Content starts

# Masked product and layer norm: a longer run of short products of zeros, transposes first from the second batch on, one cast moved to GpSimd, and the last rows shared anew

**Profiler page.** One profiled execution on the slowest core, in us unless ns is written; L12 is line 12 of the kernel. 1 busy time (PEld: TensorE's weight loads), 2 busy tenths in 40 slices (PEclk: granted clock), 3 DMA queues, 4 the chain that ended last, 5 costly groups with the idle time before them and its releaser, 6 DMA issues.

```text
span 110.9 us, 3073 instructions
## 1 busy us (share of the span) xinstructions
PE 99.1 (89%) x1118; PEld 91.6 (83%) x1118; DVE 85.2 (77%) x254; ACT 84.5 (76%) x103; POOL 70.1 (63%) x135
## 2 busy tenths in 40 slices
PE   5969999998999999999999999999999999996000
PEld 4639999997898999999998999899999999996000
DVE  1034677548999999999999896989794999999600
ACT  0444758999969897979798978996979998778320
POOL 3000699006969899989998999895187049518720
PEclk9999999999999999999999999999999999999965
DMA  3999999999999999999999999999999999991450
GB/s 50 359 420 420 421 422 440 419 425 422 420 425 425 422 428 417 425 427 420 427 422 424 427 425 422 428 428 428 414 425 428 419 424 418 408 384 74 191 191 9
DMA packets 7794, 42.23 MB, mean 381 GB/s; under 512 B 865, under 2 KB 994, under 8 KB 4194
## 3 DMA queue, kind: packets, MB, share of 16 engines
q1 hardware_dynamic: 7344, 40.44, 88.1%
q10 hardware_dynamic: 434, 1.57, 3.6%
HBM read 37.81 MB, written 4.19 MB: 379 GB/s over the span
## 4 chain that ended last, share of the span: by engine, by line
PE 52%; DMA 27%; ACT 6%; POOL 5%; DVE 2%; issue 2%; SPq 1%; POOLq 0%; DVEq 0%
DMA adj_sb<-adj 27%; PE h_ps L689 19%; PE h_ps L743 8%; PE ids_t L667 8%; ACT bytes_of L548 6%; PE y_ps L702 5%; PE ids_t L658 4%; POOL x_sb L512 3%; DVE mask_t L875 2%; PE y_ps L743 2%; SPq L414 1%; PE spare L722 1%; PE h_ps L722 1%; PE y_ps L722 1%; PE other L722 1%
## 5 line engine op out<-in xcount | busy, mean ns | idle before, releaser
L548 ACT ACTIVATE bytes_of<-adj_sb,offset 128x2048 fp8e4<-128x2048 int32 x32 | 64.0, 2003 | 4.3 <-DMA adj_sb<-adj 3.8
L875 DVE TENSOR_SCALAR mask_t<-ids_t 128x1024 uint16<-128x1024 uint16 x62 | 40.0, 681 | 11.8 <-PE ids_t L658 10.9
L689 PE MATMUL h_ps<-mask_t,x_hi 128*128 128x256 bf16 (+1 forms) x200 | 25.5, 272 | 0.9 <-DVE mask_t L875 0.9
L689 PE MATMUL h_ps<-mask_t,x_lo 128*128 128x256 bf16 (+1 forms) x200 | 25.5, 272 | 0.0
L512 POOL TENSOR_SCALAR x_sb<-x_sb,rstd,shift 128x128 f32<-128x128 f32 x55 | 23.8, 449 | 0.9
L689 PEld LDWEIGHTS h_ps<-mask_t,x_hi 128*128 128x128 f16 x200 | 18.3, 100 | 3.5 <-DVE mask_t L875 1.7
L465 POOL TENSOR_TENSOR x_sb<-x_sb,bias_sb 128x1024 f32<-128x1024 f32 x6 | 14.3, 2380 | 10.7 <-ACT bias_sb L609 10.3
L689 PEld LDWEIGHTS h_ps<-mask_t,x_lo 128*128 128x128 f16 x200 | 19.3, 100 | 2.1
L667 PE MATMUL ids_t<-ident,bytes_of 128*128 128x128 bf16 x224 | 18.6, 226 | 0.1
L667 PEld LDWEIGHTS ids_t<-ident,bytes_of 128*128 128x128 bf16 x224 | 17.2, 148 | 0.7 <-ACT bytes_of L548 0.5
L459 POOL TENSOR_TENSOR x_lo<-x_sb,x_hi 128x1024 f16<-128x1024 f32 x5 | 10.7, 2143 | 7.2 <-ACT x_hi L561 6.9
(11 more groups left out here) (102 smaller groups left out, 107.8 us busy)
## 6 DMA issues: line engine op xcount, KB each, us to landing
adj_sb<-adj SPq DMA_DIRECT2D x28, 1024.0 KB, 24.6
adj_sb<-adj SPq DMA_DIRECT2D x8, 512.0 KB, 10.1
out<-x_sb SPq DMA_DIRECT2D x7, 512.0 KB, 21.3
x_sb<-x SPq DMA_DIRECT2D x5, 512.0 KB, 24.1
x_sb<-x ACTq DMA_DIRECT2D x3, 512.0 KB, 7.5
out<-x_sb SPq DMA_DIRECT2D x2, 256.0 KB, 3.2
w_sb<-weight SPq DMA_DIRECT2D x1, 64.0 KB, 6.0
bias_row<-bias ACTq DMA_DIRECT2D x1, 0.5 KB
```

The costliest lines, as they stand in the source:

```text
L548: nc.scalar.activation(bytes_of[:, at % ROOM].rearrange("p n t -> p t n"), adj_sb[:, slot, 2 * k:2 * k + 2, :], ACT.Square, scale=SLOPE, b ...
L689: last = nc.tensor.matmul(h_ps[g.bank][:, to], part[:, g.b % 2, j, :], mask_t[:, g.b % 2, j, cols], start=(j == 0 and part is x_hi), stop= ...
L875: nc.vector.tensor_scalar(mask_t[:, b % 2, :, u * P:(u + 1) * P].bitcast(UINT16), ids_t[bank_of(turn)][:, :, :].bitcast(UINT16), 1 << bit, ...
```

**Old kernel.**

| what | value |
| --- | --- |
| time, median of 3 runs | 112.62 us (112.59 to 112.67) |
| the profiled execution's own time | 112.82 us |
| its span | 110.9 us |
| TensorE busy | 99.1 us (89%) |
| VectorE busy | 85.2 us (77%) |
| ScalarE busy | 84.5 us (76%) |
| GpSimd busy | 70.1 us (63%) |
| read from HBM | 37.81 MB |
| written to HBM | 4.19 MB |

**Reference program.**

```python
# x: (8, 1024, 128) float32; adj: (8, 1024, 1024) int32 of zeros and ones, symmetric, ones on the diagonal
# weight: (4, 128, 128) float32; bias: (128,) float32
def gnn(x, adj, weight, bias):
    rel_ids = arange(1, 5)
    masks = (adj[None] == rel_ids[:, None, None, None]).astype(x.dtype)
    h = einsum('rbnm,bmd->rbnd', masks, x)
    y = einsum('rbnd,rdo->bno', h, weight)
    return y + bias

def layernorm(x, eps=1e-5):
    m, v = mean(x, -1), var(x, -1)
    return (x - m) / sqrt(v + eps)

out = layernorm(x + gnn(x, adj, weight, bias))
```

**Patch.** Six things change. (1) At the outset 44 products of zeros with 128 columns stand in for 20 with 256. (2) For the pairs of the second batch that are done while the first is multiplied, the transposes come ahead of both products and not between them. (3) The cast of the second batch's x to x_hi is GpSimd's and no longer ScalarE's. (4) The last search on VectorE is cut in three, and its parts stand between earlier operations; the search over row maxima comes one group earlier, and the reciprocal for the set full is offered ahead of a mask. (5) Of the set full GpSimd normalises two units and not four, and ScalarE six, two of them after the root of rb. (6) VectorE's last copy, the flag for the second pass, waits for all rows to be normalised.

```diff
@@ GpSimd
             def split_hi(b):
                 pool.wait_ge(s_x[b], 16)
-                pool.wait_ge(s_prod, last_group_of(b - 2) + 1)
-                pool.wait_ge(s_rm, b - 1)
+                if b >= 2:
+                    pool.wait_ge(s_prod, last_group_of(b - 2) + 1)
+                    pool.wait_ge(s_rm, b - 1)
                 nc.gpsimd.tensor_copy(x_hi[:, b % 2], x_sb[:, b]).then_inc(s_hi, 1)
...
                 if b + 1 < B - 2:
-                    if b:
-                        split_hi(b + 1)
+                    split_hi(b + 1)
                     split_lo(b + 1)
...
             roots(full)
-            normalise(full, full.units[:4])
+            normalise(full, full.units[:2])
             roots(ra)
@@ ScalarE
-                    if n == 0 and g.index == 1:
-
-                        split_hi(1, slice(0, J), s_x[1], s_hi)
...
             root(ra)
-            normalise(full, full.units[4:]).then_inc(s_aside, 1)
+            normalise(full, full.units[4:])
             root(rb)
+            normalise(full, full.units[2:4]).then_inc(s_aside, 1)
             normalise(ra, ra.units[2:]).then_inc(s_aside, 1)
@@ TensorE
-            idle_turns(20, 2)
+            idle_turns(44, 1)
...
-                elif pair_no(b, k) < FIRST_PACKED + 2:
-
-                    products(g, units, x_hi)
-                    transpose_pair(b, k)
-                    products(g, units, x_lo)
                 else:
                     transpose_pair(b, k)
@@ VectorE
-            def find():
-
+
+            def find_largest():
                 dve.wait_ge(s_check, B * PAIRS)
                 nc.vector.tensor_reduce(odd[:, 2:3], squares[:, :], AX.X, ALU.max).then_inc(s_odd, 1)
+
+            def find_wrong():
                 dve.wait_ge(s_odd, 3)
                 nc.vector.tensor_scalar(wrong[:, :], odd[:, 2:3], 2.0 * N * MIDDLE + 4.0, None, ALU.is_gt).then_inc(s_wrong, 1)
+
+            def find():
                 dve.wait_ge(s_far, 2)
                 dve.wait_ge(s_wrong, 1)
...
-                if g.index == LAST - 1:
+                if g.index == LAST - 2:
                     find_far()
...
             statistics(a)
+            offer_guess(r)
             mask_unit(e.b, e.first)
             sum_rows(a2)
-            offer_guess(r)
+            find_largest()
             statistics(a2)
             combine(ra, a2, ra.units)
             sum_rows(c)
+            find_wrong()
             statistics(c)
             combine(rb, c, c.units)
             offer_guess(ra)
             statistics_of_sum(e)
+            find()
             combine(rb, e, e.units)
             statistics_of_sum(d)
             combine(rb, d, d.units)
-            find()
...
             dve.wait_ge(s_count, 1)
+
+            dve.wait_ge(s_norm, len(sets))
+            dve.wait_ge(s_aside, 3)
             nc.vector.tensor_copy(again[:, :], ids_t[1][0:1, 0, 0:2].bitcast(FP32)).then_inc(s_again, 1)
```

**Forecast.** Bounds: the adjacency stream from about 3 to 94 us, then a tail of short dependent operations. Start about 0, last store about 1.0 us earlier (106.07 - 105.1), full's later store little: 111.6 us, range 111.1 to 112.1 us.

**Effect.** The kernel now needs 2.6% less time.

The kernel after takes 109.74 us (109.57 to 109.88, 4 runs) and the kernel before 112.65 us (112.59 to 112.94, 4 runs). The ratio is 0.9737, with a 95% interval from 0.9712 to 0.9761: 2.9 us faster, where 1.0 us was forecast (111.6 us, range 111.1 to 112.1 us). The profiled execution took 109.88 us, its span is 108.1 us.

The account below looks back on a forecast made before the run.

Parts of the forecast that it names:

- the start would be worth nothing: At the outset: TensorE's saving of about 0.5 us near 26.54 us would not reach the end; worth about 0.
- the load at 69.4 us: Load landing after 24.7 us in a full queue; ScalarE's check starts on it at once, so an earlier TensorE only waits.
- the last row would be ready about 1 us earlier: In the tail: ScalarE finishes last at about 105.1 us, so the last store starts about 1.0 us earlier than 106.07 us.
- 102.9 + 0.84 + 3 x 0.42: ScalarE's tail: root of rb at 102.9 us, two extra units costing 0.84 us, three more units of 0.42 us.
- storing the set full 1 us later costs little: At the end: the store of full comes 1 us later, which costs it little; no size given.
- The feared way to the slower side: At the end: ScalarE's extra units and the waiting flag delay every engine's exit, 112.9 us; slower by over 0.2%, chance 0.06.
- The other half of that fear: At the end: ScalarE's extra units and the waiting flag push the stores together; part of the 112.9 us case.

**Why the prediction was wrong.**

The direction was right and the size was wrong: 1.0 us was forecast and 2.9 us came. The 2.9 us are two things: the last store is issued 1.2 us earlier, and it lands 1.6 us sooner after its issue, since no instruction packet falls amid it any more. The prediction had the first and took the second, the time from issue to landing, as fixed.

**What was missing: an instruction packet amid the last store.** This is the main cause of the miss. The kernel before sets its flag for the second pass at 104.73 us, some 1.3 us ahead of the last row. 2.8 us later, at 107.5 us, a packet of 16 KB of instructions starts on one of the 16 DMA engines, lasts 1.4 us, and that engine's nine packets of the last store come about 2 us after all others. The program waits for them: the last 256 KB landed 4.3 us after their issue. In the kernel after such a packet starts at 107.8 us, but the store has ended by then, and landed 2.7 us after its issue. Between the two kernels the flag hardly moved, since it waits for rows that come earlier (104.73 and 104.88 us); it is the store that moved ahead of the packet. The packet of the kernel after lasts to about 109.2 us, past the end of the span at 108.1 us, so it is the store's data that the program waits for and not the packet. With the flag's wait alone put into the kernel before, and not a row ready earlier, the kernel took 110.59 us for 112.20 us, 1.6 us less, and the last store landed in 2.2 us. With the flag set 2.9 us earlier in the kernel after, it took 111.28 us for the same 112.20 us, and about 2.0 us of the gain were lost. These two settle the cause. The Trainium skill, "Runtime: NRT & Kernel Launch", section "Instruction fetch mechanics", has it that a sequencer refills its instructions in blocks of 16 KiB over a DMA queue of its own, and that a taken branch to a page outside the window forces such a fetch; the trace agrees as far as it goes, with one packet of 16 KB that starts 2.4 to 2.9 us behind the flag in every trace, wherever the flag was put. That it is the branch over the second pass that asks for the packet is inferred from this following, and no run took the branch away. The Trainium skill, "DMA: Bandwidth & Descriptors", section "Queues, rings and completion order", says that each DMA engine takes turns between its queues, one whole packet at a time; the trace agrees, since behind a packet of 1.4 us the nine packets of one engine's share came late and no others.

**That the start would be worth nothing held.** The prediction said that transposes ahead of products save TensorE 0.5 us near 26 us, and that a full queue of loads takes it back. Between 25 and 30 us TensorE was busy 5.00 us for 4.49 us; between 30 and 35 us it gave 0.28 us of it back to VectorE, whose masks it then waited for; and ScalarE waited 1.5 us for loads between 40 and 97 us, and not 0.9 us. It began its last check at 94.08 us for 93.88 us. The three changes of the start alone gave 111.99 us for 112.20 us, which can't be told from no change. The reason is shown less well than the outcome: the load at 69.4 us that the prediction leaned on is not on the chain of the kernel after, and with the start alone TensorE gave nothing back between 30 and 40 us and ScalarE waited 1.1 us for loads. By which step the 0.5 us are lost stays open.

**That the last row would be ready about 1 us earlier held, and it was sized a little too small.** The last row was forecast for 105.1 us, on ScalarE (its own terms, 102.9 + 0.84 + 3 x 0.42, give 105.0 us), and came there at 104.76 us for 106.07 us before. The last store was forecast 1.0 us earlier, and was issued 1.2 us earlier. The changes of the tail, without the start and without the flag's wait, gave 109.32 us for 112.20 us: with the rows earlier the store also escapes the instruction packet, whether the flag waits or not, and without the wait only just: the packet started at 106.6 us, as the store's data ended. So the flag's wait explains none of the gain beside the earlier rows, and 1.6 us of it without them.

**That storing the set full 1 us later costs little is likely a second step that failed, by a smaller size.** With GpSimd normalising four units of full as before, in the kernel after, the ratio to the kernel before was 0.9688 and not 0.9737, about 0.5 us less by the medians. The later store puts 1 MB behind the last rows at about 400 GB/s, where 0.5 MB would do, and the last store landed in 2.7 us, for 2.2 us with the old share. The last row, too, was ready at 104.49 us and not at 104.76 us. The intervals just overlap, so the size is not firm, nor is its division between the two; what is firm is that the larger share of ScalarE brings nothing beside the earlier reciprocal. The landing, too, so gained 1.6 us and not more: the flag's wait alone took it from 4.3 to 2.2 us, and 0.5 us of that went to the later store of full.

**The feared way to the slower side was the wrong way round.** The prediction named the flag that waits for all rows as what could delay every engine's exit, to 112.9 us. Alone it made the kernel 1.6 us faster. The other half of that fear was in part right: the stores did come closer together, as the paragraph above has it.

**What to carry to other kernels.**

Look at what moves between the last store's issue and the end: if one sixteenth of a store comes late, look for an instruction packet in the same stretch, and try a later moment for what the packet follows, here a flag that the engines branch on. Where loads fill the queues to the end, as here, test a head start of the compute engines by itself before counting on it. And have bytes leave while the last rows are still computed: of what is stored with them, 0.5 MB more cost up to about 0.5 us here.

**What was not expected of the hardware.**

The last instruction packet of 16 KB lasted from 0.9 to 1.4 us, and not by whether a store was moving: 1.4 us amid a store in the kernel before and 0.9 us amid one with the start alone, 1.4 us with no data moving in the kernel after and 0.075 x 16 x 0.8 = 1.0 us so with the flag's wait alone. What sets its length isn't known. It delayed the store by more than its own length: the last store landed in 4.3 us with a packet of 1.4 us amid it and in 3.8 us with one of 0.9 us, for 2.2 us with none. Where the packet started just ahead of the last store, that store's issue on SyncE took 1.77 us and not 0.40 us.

Content ends

● Work instructions:
What lines in the material above contain the word "just"? Copy them out.

● Result of this exercise:
**That the last row would be ready about 1 us earlier held, and it was sized a little too small.** The last row was forecast for 105.1 us, on ScalarE (its own terms, 102.9 + 0.84 + 3 x 0.42, give 105.0 us), and came there at 104.76 us for 106.07 us before. The last store was forecast 1.0 us earlier, and was issued 1.2 us earlier. The changes of the tail, without the start and without the flag's wait, gave 109.32 us for 112.20 us: with the rows earlier the store also escapes the instruction packet, whether the flag waits or not, and without the wait only just: the packet started at 106.6 us, as the store's data ended. So the flag's wait explains none of the gain beside the earlier rows, and 1.6 us of it without them.
**That storing the set full 1 us later costs little is likely a second step that failed, by a smaller size.** With GpSimd normalising four units of full as before, in the kernel after, the ratio to the kernel before was 0.9688 and not 0.9737, about 0.5 us less by the medians. The later store puts 1 MB behind the last rows at about 400 GB/s, where 0.5 MB would do, and the last store landed in 2.7 us, for 2.2 us with the old share. The last row, too, was ready at 104.49 us and not at 104.76 us. The intervals just overlap, so the size is not firm, nor is its division between the two; what is firm is that the larger share of ScalarE brings nothing beside the earlier reciprocal. The landing, too, so gained 1.6 us and not more: the flag's wait alone took it from 4.3 to 2.2 us, and 0.5 us of that went to the later store of full.
The last instruction packet of 16 KB lasted from 0.9 to 1.4 us, and not by whether a store was moving: 1.4 us amid a store in the kernel before and 0.9 us amid one with the start alone, 1.4 us with no data moving in the kernel after and 0.075 x 16 x 0.8 = 1.0 us so with the flag's wait alone. What sets its length isn't known. It delayed the store by more than its own length: the last store landed in 4.3 us with a packet of 1.4 us amid it and in 3.8 us with one of 0.9 us, for 2.2 us with none. Where the packet started just ahead of the last store, that store's issue on SyncE took 1.77 us and not 0.40 us.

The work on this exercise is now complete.